Tidal Trust II submitted form N-1A with the SEC to register a bitcoin ETF designed to systemically capture the cryptocurrency’s overnight return profile, a time window that delivered a significant portion of bitcoin’s upside last year.

The Nicholas Bitcoin and Treasuries AfterDark ETF provides long bitcoin exposure during US overnight hours, from the closing bell until the following morning’s market open, when the fund intends to unwind its positions, according to a document filed with the SEC on Tuesday. 
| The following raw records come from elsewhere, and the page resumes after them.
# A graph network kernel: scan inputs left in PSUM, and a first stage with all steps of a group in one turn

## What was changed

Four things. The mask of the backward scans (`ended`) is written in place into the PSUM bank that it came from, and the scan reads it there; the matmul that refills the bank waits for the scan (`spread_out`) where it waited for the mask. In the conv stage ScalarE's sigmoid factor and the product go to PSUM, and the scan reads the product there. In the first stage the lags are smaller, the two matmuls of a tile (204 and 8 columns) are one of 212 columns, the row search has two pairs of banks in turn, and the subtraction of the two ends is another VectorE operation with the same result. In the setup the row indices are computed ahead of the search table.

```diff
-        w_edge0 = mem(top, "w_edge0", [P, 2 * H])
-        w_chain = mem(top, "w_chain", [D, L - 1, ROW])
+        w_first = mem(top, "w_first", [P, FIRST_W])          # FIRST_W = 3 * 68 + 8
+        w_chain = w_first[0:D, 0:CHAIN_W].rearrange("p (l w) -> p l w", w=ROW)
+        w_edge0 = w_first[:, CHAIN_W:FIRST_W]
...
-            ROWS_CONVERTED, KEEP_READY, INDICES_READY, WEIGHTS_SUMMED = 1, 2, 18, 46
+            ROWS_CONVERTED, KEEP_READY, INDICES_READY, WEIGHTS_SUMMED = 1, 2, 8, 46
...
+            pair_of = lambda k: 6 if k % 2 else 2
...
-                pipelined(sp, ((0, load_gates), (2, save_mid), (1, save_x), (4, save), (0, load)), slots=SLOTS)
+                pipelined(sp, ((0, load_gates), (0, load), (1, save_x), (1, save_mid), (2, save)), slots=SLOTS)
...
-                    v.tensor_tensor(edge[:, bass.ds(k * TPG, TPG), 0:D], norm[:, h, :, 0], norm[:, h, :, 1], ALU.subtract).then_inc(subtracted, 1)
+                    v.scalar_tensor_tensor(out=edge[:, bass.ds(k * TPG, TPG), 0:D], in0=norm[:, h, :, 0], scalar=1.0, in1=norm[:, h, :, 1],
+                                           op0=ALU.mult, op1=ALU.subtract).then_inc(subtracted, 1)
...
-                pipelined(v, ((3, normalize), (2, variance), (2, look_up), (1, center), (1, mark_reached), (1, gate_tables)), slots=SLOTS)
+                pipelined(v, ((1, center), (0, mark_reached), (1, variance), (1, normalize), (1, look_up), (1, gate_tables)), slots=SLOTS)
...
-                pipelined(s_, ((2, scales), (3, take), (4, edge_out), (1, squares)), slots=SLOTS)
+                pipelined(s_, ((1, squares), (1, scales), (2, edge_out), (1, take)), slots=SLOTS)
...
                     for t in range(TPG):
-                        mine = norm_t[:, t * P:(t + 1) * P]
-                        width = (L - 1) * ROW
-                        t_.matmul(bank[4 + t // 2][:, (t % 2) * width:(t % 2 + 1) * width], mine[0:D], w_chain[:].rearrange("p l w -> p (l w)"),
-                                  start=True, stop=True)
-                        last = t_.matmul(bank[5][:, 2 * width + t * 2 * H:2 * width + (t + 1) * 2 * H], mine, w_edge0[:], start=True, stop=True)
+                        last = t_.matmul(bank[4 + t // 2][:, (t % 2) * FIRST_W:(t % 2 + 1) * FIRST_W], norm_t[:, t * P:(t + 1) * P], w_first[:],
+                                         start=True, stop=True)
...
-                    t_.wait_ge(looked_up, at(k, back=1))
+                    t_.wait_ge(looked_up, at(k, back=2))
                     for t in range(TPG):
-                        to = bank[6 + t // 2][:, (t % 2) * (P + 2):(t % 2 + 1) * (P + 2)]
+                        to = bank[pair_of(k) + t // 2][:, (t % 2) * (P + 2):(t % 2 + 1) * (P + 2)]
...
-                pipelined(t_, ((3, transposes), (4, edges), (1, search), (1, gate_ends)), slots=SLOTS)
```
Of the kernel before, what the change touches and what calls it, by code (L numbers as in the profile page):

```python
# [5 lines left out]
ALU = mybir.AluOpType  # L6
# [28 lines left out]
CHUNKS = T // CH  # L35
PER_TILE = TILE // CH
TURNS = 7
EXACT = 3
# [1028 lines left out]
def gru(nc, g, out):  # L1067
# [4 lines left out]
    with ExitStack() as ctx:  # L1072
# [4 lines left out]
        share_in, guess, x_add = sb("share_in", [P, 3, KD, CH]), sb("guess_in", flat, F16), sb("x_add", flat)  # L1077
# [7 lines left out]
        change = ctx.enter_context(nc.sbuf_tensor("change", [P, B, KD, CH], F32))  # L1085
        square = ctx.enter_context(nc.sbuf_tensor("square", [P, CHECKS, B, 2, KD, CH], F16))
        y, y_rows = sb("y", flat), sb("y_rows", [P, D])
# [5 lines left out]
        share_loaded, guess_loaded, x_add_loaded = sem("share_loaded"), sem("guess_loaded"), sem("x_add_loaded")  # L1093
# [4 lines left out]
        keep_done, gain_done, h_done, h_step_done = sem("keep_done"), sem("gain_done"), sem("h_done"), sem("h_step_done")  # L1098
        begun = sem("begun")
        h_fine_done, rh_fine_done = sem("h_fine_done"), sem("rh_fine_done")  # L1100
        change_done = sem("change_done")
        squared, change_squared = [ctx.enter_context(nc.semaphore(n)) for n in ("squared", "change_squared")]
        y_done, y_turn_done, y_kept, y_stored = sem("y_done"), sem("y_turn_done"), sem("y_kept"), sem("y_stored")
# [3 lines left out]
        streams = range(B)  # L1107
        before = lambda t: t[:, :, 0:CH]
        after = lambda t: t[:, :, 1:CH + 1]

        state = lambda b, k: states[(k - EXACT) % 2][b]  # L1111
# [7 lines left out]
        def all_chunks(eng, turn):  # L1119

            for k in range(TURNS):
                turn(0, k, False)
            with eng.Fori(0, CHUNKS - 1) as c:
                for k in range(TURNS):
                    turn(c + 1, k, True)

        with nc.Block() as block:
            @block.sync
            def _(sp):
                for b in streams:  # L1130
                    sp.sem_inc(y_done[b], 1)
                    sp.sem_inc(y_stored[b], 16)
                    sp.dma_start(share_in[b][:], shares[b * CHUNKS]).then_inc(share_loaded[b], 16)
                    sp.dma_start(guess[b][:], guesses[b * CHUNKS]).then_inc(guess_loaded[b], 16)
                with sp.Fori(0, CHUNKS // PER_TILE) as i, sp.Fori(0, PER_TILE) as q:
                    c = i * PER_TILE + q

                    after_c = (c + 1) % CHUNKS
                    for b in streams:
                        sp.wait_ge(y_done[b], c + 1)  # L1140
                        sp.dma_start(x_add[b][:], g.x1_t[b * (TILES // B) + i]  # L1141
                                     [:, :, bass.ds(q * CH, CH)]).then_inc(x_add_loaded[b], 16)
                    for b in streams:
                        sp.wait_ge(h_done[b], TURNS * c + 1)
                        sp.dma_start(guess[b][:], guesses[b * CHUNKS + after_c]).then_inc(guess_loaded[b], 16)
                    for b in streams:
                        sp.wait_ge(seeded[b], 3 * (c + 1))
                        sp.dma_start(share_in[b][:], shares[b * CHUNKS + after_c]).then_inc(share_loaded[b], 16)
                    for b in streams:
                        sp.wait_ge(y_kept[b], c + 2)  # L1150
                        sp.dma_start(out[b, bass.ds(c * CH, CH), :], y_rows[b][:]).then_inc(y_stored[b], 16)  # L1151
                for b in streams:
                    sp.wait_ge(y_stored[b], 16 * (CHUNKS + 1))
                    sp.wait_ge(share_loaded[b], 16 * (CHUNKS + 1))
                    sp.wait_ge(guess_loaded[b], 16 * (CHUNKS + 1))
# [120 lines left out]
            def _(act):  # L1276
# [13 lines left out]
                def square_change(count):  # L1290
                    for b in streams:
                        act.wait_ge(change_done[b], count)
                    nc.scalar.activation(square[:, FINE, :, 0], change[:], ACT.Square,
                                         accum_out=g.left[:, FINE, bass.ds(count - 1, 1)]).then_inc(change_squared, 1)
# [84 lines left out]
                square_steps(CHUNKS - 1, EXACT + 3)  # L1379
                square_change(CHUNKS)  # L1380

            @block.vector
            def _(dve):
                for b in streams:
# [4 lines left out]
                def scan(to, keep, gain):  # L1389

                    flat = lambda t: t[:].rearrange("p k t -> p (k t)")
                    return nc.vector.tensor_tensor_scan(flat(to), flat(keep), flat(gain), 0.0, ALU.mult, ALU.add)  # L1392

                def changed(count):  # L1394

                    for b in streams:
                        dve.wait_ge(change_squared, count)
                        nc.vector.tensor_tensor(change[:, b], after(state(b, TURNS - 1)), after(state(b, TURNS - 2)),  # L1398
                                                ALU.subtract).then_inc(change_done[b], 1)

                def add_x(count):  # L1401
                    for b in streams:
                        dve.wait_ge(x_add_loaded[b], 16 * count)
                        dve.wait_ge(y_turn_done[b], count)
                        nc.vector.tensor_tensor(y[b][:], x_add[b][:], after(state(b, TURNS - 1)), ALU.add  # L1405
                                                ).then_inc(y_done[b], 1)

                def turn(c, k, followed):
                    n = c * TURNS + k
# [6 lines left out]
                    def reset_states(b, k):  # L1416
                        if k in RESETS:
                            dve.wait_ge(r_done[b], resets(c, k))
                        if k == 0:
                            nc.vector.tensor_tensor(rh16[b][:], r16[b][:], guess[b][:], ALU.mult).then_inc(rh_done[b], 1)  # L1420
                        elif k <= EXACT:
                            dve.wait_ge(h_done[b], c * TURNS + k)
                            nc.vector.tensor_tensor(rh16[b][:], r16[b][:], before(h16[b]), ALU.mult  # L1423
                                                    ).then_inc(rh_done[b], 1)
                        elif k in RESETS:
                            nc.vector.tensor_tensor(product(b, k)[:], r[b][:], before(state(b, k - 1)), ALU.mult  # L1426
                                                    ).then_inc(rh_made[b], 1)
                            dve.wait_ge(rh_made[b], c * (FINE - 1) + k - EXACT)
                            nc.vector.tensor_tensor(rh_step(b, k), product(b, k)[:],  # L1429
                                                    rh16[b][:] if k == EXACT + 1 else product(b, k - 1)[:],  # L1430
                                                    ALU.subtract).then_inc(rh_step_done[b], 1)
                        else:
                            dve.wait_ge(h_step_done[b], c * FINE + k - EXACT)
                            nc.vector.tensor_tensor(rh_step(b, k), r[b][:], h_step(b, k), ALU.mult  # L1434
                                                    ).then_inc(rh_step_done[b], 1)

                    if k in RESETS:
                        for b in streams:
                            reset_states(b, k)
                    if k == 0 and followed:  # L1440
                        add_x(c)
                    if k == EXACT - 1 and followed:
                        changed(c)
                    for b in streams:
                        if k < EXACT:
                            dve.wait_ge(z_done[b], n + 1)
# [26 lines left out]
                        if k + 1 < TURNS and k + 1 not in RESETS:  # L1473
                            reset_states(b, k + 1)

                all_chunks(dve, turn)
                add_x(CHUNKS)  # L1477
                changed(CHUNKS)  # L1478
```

To gain that exposure, the ETF may use a number of methods, including bitcoin futures contracts, US-listed ETFs, or exchange-traded options on such bitcoin underlying funds. When the market is open and daytime trading is active, the fund’s portfolio will consist of US Treasury securities and other cash equivalents. 

In 2024, most of bitcoin’s gains occurred after-hours, senior Bloomberg ETF analyst Eric Balchunas reported:

The AfterDark ETF filing comes as bitcoin crossed $94,000 on Tuesday, rising 4.5% in the last 24 hours. Even though spot bitcoin ETFs saw nearly $60.5 million in outflows on Monday, the investment vehicles have a cumulative net inflow of $57.6 billion, per SoSoValue.